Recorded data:
****************
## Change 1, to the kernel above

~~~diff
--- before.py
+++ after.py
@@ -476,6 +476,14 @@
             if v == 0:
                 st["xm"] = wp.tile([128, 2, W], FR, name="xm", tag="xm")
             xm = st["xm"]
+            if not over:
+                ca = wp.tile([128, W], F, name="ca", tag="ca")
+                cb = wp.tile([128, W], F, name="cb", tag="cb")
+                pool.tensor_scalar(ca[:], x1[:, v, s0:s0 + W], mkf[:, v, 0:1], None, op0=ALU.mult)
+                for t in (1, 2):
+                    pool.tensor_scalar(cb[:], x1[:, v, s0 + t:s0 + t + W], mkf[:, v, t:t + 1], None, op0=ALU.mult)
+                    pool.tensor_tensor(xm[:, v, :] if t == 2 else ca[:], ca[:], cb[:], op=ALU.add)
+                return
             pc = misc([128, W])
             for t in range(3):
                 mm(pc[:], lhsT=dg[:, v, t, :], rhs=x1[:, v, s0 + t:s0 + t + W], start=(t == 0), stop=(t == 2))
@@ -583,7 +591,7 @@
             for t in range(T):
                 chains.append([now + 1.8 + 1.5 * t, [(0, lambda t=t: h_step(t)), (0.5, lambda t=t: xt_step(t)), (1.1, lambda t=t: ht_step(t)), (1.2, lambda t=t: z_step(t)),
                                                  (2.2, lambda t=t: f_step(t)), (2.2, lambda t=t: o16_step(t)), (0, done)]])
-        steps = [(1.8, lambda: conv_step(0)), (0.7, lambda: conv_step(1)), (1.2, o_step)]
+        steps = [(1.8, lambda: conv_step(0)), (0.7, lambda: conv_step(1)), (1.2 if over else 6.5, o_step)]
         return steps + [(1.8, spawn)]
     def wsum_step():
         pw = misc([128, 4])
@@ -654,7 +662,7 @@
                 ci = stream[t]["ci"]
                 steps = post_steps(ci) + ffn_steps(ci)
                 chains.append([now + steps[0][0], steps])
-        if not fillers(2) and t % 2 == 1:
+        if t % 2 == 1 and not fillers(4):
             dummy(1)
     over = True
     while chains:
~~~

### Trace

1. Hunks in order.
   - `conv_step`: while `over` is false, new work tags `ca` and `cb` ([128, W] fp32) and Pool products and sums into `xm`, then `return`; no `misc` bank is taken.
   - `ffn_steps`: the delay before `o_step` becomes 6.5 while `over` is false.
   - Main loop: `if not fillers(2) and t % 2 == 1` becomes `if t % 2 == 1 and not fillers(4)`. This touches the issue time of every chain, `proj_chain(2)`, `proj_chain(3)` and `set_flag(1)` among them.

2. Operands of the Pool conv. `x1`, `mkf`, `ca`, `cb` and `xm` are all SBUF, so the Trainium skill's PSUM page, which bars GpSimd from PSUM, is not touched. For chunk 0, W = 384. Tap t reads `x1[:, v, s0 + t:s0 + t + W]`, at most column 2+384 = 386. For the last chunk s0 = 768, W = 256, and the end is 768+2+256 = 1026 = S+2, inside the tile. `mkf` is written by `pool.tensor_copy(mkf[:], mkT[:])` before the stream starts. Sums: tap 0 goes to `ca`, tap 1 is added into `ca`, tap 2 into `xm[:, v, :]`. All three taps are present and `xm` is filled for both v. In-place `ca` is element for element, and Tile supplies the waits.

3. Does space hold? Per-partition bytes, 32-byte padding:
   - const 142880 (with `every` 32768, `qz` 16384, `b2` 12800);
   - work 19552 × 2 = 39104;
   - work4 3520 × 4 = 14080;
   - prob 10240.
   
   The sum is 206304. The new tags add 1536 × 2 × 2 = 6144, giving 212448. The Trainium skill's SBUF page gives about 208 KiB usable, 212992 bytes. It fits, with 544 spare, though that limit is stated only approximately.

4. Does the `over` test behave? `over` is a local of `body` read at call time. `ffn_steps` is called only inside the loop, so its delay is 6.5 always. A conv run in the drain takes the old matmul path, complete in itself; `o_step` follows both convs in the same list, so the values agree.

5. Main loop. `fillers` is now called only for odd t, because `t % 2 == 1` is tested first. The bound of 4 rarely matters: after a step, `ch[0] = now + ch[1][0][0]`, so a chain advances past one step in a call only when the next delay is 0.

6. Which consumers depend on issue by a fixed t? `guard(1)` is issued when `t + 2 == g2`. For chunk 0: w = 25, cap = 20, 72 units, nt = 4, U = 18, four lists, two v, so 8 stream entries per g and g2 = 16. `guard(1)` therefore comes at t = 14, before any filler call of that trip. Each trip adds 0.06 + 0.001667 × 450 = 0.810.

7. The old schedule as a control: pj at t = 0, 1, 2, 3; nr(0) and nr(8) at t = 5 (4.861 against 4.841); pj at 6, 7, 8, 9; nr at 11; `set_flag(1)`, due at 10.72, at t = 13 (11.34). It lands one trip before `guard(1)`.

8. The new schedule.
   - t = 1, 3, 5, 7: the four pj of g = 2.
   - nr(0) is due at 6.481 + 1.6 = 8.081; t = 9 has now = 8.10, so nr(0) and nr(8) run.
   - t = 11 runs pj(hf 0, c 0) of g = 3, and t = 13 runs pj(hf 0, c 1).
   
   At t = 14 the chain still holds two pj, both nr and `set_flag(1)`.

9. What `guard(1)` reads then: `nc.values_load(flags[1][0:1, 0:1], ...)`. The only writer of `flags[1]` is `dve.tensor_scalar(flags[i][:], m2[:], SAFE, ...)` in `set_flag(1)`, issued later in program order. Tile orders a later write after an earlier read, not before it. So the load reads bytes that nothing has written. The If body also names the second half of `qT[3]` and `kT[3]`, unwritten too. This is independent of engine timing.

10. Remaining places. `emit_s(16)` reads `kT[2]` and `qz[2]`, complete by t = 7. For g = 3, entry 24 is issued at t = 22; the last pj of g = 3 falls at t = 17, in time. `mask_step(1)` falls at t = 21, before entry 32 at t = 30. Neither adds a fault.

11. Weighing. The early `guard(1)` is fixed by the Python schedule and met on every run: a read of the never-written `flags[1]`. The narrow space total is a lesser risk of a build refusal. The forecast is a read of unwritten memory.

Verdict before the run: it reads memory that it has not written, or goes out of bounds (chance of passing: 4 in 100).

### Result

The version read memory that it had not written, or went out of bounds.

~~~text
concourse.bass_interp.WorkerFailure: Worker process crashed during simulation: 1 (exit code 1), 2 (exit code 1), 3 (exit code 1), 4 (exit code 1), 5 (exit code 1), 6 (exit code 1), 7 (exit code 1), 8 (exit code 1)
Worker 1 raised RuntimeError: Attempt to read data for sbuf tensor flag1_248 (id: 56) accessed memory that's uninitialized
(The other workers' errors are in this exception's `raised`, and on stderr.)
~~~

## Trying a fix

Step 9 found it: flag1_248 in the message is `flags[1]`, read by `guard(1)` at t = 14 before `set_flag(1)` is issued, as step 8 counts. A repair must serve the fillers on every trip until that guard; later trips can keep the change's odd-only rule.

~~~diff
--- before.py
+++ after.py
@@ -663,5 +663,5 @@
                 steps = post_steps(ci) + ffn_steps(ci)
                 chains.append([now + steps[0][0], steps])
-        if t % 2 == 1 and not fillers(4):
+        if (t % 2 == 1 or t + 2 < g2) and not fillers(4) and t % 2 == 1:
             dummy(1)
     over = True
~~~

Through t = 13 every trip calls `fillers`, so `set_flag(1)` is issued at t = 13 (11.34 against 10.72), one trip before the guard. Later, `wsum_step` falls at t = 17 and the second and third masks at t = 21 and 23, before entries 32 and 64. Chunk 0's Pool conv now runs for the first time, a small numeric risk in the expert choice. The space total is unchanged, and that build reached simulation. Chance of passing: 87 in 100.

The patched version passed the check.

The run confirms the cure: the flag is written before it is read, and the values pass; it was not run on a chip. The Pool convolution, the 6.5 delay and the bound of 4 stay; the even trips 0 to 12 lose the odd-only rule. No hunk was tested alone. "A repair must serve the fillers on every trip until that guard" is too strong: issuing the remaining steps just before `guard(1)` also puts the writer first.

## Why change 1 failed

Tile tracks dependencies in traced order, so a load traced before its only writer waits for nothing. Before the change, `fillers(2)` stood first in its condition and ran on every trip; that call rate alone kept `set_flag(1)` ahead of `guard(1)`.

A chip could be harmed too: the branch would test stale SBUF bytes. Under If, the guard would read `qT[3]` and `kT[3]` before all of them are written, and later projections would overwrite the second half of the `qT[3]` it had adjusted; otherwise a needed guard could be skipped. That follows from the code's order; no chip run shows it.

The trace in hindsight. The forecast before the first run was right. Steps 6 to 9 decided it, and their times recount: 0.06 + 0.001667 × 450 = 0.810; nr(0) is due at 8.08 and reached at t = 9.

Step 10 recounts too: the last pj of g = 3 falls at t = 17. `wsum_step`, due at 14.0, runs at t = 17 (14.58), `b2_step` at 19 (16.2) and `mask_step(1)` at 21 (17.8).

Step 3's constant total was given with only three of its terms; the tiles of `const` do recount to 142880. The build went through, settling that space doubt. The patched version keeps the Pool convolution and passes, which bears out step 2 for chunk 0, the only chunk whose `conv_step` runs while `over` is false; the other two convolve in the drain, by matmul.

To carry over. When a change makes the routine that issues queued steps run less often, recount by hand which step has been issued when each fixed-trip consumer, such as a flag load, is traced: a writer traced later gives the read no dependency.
****************
▶ TASK TO COMPLETE
Since only a number is wanted, please say how many lines in the data include the word "Does".

▶ OUTPUT FOR THIS TASK
2